We don’t. You, who go into a voting booth and move the lever and vote for someone that’s a very different level of influence compared to Rockefeller or Bezos when they want to influence people, they use their money. Jeffrey Bezos purchased the Washington Post. That gives him an influence that you and I can’t even dream about. That’s not democracy. That’s not equal influence, equal access, one person one vote. That’s all thrown aside and so democracy is not the way we organize the big picture. Capitalism by concentrating wealth in the hands of a small number of people contradicts democracy. Makes a joke out of democracy. You know, we have the forms of democracy, but they’re paper-thin and the minute you go behind to see how it works you find Mr. and Ms. Moneybags in control of this situation and using more and more money. If I have my numbers right, the 2020 election saw the expenditure of in excess of 13 billion dollars spent on that election, and that’s probably an underestimate.
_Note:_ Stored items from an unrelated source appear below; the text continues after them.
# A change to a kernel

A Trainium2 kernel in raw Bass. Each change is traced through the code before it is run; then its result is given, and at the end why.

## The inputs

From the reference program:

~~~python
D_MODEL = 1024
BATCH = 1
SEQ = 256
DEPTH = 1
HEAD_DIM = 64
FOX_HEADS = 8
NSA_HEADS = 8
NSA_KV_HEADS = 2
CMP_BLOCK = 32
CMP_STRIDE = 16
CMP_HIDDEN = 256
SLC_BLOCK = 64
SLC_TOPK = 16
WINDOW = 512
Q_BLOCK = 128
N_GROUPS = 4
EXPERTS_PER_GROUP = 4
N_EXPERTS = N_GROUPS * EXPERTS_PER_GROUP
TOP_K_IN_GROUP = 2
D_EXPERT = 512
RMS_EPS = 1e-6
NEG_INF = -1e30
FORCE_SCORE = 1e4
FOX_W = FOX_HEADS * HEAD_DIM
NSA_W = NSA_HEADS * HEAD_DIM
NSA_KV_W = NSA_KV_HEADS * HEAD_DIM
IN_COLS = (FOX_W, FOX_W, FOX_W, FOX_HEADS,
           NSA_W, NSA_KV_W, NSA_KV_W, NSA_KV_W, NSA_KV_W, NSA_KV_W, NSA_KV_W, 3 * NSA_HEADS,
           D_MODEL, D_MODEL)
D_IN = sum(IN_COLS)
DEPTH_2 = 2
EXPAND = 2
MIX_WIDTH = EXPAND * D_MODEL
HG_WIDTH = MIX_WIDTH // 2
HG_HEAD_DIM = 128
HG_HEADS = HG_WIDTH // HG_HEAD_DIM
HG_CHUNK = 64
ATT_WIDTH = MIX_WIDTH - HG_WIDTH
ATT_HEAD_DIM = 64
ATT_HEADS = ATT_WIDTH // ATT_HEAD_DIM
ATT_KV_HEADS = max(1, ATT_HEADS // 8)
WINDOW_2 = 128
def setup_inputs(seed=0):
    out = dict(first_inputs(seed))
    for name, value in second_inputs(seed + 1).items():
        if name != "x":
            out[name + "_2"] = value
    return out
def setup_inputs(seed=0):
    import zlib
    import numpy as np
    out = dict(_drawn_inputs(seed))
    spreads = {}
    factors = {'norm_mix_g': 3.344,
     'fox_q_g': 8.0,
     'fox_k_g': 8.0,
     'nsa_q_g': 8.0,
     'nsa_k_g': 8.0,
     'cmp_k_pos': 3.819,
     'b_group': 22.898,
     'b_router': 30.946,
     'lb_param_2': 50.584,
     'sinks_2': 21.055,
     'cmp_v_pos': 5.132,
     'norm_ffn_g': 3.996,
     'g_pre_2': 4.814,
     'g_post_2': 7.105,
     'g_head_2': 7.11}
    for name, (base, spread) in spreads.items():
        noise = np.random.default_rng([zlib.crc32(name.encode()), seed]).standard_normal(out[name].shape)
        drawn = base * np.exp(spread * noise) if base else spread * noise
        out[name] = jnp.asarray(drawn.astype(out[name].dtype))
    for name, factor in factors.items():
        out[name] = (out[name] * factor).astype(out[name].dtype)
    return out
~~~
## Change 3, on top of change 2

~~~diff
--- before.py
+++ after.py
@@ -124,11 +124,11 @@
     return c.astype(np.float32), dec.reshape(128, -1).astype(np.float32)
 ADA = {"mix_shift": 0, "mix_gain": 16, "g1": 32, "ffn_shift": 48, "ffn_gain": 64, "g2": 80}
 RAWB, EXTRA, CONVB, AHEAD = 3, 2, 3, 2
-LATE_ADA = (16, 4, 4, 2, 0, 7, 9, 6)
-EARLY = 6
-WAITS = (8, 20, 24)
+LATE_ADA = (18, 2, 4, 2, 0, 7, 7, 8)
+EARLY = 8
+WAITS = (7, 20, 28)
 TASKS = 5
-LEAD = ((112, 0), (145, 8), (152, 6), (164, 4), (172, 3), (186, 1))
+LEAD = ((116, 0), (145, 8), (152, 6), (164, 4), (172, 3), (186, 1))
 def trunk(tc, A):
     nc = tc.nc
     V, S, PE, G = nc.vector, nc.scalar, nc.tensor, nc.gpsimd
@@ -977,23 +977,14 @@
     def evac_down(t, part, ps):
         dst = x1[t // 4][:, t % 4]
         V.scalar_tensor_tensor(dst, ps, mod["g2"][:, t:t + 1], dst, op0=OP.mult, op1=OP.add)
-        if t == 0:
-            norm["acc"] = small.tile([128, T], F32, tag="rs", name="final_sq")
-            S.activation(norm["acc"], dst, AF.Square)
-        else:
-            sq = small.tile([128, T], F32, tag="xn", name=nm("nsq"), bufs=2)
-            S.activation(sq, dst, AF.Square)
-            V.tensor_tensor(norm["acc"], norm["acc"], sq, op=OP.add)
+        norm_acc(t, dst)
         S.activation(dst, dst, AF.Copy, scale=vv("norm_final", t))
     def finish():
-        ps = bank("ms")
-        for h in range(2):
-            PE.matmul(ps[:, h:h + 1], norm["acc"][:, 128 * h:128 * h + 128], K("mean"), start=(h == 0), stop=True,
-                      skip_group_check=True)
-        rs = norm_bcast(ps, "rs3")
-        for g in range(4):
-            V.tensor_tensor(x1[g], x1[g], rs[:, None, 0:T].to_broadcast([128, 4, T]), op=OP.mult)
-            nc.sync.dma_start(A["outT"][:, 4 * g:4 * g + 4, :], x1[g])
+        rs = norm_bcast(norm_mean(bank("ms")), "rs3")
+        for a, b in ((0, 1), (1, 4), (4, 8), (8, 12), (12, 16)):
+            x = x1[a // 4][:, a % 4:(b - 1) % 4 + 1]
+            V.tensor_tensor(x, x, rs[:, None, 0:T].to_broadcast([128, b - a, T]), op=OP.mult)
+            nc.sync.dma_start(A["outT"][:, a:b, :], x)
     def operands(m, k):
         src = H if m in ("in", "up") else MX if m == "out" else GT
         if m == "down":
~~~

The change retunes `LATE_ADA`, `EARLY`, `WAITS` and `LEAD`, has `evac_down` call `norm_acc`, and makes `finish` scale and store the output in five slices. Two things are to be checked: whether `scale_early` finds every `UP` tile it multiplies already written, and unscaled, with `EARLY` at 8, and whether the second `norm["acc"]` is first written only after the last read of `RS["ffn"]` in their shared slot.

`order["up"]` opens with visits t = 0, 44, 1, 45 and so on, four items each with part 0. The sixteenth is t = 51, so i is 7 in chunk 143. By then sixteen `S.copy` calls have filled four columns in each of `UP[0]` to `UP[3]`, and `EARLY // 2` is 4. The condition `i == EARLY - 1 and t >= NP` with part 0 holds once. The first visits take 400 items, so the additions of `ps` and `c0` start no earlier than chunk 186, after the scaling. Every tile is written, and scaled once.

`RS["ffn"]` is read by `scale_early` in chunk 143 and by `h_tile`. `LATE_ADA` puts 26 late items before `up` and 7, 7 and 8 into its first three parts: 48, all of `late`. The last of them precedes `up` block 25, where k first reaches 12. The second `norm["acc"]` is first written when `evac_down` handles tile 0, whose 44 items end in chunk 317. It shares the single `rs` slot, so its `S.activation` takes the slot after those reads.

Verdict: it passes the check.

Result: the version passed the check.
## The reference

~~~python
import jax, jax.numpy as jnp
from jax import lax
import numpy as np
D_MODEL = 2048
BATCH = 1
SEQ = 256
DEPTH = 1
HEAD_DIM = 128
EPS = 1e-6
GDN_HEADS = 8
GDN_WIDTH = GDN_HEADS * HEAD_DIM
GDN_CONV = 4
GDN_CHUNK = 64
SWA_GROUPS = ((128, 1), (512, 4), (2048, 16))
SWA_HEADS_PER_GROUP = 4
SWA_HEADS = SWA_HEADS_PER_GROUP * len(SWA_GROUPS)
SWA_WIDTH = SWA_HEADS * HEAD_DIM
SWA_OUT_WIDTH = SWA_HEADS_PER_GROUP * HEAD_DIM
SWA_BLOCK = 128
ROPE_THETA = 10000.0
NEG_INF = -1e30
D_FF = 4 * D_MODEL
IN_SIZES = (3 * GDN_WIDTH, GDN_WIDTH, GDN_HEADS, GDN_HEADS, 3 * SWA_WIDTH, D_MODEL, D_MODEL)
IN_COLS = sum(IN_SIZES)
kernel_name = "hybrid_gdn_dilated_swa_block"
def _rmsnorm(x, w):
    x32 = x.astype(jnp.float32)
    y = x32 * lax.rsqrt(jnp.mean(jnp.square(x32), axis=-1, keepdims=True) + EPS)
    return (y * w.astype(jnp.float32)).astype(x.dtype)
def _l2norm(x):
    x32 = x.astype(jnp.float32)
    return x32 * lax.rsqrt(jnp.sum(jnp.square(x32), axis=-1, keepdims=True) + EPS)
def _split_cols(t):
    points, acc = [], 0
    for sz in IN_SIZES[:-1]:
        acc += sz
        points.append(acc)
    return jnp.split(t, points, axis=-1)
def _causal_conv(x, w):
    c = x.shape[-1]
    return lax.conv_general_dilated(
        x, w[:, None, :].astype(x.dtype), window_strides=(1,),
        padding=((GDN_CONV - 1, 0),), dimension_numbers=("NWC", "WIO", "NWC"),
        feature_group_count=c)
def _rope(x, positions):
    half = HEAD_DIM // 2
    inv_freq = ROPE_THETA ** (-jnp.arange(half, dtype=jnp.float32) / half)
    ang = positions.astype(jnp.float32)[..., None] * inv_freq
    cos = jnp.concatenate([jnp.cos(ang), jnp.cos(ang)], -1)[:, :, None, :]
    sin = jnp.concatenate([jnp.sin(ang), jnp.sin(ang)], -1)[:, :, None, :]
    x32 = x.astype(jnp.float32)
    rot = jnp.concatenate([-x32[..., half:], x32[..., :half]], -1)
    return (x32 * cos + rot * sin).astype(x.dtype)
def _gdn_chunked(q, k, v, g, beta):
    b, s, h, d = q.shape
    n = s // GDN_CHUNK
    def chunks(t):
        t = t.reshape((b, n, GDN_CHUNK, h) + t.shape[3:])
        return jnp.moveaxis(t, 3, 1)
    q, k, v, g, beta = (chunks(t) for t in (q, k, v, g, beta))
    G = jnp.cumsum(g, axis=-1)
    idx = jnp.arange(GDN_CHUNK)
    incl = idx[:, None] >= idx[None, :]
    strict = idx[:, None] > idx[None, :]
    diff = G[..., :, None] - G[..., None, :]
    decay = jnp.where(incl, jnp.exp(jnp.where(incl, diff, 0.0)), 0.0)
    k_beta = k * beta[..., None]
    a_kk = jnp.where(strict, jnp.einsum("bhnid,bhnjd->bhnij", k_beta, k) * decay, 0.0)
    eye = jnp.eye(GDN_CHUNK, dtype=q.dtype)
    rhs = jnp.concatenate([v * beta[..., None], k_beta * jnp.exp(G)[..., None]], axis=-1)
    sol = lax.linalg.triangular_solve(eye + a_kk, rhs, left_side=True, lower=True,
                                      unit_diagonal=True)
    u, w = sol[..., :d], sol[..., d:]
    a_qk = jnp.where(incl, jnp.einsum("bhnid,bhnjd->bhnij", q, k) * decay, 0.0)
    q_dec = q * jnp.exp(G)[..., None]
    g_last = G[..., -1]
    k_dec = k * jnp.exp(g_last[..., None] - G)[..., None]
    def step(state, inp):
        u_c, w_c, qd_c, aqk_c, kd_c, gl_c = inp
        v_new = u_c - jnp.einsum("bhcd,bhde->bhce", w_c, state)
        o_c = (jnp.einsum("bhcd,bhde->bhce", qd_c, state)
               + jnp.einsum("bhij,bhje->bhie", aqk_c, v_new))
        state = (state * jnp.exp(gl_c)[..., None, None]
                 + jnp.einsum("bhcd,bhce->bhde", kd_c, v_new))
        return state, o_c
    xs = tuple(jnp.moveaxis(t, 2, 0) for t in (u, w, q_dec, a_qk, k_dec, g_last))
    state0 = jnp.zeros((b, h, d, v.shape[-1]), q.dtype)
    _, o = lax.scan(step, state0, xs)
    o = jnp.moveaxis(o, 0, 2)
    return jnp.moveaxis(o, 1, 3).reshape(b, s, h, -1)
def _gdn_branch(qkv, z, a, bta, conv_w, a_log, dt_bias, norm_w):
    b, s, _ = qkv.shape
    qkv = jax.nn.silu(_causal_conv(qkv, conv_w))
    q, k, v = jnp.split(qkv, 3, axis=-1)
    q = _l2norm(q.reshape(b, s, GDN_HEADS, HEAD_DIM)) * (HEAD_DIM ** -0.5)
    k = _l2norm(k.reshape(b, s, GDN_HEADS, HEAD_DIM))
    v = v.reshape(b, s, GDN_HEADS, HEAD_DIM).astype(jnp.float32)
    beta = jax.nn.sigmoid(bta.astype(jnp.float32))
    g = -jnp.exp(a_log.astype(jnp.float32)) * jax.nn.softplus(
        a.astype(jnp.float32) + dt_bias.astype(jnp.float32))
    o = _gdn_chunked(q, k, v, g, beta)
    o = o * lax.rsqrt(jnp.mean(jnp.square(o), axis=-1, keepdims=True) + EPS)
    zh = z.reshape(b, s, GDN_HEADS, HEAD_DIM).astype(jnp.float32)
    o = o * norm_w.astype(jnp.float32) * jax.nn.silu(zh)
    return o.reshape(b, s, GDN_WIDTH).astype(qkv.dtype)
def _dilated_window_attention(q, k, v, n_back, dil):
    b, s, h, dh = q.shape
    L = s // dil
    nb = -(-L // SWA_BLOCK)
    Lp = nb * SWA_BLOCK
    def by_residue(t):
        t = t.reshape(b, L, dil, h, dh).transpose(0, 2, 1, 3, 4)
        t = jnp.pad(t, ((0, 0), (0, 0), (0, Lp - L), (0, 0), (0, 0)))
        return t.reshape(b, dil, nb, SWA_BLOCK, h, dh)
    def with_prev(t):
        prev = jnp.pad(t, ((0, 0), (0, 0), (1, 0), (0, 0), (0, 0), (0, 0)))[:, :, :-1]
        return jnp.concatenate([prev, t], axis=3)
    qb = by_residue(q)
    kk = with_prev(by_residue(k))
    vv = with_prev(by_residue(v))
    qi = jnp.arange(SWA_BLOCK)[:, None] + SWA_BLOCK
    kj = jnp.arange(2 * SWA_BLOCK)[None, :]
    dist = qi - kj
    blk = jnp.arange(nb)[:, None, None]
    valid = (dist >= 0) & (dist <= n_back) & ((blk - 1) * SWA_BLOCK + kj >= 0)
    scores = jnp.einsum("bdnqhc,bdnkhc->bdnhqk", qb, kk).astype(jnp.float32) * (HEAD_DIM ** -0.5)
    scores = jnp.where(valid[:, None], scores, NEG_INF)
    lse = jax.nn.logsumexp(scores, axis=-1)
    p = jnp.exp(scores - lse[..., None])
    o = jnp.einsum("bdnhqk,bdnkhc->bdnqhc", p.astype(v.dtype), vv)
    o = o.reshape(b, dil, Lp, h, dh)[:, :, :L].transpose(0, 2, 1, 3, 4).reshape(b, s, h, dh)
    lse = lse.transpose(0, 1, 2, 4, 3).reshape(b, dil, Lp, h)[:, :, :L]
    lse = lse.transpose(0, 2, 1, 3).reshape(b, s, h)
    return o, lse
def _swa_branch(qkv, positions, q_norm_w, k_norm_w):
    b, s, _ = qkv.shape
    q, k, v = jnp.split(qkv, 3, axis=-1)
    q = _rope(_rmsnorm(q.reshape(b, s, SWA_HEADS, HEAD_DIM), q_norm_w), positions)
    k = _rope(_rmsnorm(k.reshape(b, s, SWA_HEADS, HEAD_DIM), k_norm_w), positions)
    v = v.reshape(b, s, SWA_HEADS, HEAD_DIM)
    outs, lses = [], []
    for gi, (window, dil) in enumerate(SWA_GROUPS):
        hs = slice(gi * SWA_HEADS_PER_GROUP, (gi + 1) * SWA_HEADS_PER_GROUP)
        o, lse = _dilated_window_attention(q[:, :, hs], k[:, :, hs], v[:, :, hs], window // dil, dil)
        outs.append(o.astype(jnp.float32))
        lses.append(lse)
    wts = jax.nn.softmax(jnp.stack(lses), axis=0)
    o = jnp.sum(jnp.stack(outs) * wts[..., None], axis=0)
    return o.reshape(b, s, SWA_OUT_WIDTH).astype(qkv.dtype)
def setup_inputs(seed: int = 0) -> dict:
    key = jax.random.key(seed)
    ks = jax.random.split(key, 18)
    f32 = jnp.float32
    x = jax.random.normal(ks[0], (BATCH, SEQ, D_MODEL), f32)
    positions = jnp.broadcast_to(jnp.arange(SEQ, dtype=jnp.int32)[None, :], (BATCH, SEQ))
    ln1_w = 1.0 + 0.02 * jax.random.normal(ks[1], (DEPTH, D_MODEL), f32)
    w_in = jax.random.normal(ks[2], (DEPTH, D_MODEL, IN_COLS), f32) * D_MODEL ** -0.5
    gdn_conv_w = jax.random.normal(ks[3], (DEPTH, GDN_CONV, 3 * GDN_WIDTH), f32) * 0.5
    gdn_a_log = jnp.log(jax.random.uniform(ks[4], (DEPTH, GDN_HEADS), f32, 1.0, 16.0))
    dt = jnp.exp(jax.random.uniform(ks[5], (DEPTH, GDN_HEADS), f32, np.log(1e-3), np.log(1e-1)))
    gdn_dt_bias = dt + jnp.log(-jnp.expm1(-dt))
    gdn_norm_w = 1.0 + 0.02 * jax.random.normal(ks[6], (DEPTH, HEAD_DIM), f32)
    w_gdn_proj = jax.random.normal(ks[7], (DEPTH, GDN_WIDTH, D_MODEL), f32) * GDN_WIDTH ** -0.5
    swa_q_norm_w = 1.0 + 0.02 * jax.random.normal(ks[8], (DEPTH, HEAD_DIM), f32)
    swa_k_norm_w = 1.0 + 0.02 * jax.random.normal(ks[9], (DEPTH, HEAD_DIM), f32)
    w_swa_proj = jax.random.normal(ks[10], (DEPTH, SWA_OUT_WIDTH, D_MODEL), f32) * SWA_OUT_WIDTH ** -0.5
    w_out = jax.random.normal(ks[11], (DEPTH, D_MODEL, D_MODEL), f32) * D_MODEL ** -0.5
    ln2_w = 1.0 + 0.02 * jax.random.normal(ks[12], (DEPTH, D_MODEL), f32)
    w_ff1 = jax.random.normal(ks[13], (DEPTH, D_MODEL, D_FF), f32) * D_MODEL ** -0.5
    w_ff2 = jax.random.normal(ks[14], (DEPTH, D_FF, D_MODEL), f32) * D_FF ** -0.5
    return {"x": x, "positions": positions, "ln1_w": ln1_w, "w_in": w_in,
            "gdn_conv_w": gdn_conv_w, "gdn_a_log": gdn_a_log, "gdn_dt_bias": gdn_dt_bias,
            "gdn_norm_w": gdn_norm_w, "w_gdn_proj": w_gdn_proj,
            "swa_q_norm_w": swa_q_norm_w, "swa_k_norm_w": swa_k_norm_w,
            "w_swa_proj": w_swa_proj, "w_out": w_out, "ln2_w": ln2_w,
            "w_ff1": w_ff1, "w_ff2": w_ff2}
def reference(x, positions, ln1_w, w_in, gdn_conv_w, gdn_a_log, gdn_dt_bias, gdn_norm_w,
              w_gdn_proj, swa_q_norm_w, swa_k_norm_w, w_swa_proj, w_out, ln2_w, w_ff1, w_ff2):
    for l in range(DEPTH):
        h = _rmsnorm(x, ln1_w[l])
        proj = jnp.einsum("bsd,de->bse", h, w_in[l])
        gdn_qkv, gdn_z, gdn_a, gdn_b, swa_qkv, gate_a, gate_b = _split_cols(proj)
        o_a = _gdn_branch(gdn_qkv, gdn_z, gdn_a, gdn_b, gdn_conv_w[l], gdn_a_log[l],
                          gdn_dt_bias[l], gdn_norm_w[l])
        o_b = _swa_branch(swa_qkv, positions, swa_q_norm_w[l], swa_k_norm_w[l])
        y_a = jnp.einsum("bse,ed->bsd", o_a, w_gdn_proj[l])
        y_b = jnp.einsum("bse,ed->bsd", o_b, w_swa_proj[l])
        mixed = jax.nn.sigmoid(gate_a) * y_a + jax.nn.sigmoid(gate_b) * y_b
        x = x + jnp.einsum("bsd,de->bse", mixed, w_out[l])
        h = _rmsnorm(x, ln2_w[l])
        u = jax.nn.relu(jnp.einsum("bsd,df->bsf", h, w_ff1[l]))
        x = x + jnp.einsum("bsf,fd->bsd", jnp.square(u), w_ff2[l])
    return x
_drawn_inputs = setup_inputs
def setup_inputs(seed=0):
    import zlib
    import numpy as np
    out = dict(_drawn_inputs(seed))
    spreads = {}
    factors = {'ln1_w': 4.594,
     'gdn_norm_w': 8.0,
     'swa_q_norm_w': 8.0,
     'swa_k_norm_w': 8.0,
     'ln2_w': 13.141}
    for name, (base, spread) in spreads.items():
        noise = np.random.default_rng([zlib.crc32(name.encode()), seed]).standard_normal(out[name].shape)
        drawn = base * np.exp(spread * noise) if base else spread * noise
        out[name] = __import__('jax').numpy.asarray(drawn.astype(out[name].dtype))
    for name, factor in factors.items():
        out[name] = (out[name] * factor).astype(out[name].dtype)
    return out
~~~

Those 13 billion were not equally contributed by everybody. They were overwhelmingly contributed as all the documents show by a tiny core of very rich people and corporations. So, no, what was attacked on the Capitol on January 6 was a political regime trying to out throw, overthrow another one. A serious question, important, very bad, very scary, but an assault on our democracy, the biggest assault on our democracy is the economic system we do not question enough and that we don’t change, because it is the underlying sickness of that system, it undercuts democracy not just at the workplace but everywhere else.